#### WHAT TO PRODUCE
Reproduce each line from the records that holds "stop".

[Source data]
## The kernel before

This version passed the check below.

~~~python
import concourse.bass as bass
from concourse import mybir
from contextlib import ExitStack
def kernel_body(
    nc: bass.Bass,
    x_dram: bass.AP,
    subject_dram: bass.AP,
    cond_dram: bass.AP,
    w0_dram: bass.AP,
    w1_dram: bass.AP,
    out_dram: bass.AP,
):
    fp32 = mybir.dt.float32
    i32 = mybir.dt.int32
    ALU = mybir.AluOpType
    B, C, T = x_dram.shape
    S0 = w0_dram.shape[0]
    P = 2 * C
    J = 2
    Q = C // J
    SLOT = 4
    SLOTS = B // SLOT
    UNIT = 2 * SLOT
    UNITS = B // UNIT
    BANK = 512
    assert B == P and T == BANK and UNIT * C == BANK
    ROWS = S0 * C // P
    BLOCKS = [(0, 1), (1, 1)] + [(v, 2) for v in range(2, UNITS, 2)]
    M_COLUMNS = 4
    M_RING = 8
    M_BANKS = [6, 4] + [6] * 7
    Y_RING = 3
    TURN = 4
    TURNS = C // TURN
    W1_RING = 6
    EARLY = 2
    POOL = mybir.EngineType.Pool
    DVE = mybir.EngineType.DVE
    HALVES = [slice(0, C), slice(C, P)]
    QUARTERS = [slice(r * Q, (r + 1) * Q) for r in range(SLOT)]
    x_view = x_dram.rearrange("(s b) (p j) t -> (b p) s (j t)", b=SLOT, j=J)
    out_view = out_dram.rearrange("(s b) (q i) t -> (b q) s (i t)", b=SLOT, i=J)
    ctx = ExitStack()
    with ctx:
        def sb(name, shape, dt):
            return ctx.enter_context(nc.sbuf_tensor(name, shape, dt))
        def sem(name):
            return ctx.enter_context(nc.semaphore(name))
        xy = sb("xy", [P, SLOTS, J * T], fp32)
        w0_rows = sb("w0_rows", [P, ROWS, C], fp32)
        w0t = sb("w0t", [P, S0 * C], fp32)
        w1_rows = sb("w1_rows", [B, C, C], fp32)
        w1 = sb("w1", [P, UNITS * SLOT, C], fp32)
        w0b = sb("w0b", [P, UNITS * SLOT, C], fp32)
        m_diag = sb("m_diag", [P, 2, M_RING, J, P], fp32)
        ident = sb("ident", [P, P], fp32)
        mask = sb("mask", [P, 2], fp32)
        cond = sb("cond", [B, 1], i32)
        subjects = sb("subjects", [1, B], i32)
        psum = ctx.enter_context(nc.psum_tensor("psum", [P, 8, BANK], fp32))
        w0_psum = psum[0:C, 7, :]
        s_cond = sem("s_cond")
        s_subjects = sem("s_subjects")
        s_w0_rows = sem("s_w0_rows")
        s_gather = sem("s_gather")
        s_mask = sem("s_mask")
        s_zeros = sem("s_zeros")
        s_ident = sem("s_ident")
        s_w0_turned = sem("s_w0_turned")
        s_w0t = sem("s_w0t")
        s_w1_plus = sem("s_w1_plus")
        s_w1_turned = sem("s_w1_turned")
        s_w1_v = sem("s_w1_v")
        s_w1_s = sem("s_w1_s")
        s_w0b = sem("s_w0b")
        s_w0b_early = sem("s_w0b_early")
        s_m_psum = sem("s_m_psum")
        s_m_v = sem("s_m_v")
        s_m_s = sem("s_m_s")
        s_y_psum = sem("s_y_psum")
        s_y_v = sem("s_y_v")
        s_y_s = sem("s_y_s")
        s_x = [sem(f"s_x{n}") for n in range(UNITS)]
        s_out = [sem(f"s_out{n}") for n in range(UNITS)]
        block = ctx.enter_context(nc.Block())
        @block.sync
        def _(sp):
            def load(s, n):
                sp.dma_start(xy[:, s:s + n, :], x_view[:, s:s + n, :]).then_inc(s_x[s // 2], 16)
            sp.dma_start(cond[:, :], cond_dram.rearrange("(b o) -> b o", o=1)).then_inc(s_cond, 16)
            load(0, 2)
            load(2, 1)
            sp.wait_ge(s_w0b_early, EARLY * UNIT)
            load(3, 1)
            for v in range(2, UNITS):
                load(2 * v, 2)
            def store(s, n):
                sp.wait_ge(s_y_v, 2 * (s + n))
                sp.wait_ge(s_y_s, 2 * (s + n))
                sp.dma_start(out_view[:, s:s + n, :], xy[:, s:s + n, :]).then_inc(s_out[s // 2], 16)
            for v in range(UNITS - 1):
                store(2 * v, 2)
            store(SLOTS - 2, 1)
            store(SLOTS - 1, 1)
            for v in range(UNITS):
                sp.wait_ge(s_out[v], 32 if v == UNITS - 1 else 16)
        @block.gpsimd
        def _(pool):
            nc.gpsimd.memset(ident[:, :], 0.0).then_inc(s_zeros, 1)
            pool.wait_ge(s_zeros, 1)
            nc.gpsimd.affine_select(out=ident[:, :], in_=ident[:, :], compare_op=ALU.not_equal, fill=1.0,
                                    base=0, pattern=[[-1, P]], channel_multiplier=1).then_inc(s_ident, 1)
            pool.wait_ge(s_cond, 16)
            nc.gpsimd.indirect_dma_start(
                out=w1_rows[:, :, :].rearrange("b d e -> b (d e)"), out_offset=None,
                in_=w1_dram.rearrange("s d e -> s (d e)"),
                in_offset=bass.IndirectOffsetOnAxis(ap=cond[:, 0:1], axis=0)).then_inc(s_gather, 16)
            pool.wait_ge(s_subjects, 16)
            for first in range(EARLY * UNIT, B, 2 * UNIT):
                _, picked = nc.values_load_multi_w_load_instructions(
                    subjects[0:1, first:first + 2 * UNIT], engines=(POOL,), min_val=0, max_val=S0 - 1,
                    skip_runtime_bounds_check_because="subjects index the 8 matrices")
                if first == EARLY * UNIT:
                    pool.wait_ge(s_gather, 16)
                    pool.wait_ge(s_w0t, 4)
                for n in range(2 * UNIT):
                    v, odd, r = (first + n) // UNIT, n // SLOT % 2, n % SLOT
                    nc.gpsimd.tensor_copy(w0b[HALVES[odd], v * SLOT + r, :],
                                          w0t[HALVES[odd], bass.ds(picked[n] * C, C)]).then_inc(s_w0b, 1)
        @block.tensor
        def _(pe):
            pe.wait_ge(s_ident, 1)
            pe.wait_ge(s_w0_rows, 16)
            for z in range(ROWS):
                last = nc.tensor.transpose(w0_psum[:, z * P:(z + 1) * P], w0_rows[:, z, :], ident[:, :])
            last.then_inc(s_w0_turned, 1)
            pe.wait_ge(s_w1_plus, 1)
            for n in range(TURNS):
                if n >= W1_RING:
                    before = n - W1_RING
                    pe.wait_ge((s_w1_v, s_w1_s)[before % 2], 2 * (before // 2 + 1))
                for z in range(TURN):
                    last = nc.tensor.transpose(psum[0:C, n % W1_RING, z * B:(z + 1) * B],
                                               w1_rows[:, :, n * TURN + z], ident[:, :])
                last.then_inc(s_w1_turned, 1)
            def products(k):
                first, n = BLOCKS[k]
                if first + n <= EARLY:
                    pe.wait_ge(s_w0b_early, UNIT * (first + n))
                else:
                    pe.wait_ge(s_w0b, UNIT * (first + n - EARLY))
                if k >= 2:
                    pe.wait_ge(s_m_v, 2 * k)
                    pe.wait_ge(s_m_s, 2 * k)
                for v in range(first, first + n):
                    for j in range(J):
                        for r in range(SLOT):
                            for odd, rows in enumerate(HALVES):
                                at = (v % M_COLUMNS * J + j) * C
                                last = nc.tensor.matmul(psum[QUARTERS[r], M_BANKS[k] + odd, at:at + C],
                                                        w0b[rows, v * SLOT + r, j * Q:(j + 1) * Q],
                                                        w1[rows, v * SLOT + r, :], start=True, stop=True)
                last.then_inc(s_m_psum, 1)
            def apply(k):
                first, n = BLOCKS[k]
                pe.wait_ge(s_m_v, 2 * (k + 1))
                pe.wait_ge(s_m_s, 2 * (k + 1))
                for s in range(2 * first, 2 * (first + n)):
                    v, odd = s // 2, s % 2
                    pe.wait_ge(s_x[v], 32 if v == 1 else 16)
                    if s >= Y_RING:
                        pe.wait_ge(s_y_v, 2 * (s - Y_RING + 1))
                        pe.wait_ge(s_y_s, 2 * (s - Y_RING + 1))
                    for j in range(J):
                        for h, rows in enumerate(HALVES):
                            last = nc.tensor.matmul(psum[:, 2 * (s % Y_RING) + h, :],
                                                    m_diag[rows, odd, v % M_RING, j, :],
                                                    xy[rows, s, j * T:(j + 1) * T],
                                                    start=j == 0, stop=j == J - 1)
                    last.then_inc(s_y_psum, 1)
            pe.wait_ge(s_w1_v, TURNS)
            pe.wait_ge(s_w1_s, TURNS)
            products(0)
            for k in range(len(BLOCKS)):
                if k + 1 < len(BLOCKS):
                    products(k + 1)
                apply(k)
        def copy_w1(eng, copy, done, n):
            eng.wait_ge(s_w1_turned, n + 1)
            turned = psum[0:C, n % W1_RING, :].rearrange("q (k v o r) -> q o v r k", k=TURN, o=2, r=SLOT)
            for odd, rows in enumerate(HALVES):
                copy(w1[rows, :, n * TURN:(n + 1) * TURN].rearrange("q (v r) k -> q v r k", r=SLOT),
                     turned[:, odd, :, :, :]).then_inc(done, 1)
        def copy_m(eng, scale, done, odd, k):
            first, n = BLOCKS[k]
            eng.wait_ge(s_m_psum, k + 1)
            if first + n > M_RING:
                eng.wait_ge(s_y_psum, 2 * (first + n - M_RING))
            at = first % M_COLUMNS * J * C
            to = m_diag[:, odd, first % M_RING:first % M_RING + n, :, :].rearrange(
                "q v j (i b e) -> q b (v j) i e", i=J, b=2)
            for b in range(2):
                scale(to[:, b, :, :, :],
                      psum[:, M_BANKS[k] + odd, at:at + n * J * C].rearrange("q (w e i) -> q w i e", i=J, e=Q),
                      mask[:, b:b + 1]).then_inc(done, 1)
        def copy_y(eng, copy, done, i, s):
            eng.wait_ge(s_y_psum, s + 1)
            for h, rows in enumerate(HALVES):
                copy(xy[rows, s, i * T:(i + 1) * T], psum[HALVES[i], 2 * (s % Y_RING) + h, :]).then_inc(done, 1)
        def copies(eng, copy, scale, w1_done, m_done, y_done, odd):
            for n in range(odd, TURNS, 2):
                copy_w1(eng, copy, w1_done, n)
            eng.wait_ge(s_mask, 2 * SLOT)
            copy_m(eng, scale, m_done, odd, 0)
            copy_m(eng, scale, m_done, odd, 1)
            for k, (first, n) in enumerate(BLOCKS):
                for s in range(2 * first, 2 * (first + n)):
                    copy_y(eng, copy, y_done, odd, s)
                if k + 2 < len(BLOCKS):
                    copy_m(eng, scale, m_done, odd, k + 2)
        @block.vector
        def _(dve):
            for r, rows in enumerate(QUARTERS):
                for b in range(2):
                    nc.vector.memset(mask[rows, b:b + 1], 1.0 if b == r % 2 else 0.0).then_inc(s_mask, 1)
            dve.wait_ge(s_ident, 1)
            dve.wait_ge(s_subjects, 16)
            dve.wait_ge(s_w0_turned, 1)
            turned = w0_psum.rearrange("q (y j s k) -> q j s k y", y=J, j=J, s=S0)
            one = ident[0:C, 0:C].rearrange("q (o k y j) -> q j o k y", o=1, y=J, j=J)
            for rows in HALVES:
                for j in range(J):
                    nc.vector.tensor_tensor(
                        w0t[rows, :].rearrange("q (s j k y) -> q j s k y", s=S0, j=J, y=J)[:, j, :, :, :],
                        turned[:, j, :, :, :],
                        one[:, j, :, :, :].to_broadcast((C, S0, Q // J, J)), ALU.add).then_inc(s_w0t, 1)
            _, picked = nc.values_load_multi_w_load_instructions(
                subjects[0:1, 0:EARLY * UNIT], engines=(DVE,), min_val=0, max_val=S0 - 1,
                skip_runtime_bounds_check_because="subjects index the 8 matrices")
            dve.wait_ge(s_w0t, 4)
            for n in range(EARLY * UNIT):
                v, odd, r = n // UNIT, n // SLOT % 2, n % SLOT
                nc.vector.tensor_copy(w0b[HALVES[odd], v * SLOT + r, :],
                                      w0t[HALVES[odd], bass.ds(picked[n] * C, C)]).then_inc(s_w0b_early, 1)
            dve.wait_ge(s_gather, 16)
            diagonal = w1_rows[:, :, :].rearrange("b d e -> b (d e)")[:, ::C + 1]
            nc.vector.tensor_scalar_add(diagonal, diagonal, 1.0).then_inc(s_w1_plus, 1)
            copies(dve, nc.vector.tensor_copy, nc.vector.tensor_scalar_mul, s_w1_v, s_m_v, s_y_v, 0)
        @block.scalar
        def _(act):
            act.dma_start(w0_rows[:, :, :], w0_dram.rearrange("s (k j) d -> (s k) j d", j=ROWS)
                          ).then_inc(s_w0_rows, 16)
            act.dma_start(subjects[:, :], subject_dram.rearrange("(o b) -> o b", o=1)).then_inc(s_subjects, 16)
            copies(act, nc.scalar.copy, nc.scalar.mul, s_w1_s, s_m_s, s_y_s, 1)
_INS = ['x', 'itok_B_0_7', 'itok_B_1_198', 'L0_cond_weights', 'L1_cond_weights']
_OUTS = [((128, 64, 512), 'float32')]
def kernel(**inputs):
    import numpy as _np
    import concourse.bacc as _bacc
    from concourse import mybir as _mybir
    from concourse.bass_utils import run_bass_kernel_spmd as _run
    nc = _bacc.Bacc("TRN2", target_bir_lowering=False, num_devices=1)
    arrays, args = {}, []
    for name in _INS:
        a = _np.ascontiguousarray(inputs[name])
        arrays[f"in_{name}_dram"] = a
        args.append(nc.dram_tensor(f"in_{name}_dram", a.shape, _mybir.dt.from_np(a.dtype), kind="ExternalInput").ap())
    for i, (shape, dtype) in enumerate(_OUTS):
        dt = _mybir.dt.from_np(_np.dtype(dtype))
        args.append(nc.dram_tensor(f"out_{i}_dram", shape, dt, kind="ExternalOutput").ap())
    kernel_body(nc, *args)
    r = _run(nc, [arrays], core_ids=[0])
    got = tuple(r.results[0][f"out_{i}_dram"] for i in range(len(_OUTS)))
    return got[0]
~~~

#### YOUR SOLUTION
                                                        w1[rows, v * SLOT + r, :], start=True, stop=True)
                                                    start=j == 0, stop=j == J - 1)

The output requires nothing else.